Dataset records

▼

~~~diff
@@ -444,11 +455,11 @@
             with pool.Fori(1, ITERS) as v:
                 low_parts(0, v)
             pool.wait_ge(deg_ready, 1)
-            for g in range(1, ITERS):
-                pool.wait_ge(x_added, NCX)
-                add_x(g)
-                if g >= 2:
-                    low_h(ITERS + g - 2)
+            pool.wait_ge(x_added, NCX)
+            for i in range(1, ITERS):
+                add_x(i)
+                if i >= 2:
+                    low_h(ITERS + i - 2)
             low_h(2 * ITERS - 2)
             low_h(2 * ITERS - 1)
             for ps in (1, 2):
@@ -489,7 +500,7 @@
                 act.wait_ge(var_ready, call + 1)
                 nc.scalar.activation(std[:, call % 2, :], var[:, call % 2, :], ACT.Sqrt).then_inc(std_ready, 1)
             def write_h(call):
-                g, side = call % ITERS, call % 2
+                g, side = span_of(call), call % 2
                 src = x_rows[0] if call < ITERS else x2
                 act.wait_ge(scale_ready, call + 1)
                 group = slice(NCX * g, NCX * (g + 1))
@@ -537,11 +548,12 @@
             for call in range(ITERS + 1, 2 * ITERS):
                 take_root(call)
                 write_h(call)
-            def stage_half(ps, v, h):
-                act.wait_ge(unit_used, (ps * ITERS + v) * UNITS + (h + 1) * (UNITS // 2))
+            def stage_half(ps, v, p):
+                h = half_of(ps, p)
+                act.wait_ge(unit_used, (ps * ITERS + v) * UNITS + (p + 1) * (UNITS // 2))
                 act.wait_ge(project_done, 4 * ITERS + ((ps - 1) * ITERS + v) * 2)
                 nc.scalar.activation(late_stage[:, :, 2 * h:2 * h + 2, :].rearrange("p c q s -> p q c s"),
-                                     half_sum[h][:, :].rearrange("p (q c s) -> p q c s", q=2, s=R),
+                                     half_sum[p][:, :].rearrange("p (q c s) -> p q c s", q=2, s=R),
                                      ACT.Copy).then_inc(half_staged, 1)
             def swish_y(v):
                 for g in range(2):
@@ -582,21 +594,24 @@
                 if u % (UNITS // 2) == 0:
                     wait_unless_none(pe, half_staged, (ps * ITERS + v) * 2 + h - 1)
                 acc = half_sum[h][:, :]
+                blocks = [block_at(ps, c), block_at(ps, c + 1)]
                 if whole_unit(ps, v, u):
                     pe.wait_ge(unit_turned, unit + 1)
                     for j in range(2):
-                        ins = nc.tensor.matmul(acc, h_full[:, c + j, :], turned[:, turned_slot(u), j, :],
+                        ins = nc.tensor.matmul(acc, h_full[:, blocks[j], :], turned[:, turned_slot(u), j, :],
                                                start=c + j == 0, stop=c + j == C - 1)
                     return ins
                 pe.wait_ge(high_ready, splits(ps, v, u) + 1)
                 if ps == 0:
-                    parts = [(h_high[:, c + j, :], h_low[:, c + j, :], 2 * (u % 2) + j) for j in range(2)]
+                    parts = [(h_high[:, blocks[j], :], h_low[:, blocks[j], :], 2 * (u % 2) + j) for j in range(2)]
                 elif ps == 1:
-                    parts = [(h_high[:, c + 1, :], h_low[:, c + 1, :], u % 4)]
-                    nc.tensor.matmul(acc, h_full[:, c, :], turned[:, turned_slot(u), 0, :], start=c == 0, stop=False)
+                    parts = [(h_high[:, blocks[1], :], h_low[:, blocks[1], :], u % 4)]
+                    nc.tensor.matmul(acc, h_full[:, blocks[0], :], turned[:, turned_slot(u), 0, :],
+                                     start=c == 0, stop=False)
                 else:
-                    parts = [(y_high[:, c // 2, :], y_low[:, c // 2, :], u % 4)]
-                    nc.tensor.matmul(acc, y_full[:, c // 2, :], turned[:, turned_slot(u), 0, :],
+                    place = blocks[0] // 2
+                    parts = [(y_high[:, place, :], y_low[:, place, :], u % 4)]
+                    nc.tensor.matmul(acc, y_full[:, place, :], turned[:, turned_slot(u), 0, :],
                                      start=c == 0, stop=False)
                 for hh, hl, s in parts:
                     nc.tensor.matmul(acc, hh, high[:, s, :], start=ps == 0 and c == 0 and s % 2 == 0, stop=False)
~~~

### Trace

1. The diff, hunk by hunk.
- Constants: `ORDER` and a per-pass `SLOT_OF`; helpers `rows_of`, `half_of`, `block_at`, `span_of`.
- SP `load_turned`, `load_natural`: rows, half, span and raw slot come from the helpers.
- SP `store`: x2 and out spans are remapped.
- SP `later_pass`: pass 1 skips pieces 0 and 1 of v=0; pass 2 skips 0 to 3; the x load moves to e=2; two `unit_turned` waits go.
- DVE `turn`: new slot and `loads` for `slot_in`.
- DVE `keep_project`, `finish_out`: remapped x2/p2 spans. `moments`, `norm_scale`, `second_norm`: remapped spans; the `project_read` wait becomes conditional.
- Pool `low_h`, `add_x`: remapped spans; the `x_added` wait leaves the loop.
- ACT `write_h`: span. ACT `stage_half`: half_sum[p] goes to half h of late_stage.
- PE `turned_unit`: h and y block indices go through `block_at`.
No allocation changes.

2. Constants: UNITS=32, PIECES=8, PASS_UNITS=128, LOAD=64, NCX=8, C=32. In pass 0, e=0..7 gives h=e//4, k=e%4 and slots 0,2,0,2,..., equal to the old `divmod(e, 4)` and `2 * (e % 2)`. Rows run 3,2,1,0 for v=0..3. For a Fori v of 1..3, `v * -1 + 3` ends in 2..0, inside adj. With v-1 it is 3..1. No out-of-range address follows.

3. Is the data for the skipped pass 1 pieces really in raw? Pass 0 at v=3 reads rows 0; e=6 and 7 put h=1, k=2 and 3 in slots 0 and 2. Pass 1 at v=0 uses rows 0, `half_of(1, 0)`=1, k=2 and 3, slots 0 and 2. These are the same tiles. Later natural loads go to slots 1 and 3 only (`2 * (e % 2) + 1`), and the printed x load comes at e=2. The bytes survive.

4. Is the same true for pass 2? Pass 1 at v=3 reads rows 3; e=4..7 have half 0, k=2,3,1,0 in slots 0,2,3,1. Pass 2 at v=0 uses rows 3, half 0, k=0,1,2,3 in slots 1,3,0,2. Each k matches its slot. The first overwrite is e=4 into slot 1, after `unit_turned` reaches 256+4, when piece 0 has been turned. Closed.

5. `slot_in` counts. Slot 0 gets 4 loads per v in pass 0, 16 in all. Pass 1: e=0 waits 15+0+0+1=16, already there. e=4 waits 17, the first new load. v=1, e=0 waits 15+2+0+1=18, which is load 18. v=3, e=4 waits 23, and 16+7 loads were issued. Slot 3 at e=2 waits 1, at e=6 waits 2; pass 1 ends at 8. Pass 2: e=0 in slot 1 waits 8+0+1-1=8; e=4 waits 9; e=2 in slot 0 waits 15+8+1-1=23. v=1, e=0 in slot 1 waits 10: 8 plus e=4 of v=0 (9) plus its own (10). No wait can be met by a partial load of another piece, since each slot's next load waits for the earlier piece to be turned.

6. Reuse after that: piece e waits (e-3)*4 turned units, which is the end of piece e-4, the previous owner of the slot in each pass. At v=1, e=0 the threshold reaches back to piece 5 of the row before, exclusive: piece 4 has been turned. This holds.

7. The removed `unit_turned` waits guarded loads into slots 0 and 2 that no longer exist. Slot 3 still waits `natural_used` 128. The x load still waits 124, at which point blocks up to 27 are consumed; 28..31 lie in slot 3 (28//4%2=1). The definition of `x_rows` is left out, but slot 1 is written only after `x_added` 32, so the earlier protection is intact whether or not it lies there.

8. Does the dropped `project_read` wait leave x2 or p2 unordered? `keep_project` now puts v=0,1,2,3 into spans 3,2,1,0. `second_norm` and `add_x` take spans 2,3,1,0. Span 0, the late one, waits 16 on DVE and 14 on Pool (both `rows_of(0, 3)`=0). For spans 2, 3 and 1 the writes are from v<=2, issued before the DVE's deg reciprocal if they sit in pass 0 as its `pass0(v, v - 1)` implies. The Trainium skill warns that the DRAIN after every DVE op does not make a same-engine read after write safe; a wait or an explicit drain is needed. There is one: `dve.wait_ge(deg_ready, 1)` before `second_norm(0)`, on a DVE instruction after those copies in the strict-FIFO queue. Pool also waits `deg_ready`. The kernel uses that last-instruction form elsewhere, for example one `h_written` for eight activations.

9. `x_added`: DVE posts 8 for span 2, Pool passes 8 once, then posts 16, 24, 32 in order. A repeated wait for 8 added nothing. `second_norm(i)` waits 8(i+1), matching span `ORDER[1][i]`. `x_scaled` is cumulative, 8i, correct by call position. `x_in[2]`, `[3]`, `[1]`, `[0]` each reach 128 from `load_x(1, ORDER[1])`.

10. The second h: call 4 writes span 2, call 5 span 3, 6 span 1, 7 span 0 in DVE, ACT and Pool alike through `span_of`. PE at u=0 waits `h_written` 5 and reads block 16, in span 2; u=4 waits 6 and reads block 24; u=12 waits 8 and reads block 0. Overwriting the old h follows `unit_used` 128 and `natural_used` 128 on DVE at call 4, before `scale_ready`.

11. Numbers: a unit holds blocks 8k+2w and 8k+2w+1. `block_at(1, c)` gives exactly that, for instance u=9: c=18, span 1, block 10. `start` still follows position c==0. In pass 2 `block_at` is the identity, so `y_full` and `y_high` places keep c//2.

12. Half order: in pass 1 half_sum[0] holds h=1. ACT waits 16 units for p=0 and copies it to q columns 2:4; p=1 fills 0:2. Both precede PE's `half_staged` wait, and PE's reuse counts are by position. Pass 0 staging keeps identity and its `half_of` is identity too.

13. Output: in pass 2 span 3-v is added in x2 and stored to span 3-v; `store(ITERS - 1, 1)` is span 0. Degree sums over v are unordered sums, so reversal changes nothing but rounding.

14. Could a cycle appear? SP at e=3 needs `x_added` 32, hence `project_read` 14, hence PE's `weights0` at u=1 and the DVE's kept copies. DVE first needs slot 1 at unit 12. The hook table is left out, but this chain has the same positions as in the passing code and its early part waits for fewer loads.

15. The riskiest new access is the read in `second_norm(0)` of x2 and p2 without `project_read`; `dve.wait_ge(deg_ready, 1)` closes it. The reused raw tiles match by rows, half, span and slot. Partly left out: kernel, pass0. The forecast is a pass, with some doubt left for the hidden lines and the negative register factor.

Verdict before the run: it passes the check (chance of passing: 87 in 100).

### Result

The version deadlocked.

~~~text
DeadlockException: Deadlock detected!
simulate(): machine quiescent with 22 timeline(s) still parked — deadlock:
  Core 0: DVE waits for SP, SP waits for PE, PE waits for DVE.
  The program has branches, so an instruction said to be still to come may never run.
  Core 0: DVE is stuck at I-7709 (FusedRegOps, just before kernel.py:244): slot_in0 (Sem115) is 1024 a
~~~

▲

■ WHAT TO WORK ON:
Look above for the line with "12. Half order: in" and the line with "13. Output: in". Retype those two lines and every line between them exactly, adding nothing.

■ RESULT OF THE TASK:
12. Half order: in pass 1 half_sum[0] holds h=1. ACT waits 16 units for p=0 and copies it to q columns 2:4; p=1 fills 0:2. Both precede PE's `half_staged` wait, and PE's reuse counts are by position. Pass 0 staging keeps identity and its `half_of` is identity too.

13. Output: in pass 2 span 3-v is added in x2 and stored to span 3-v; `store(ITERS - 1, 1)` is span 0. Degree sums over v are unordered sums, so reversal changes nothing but rounding.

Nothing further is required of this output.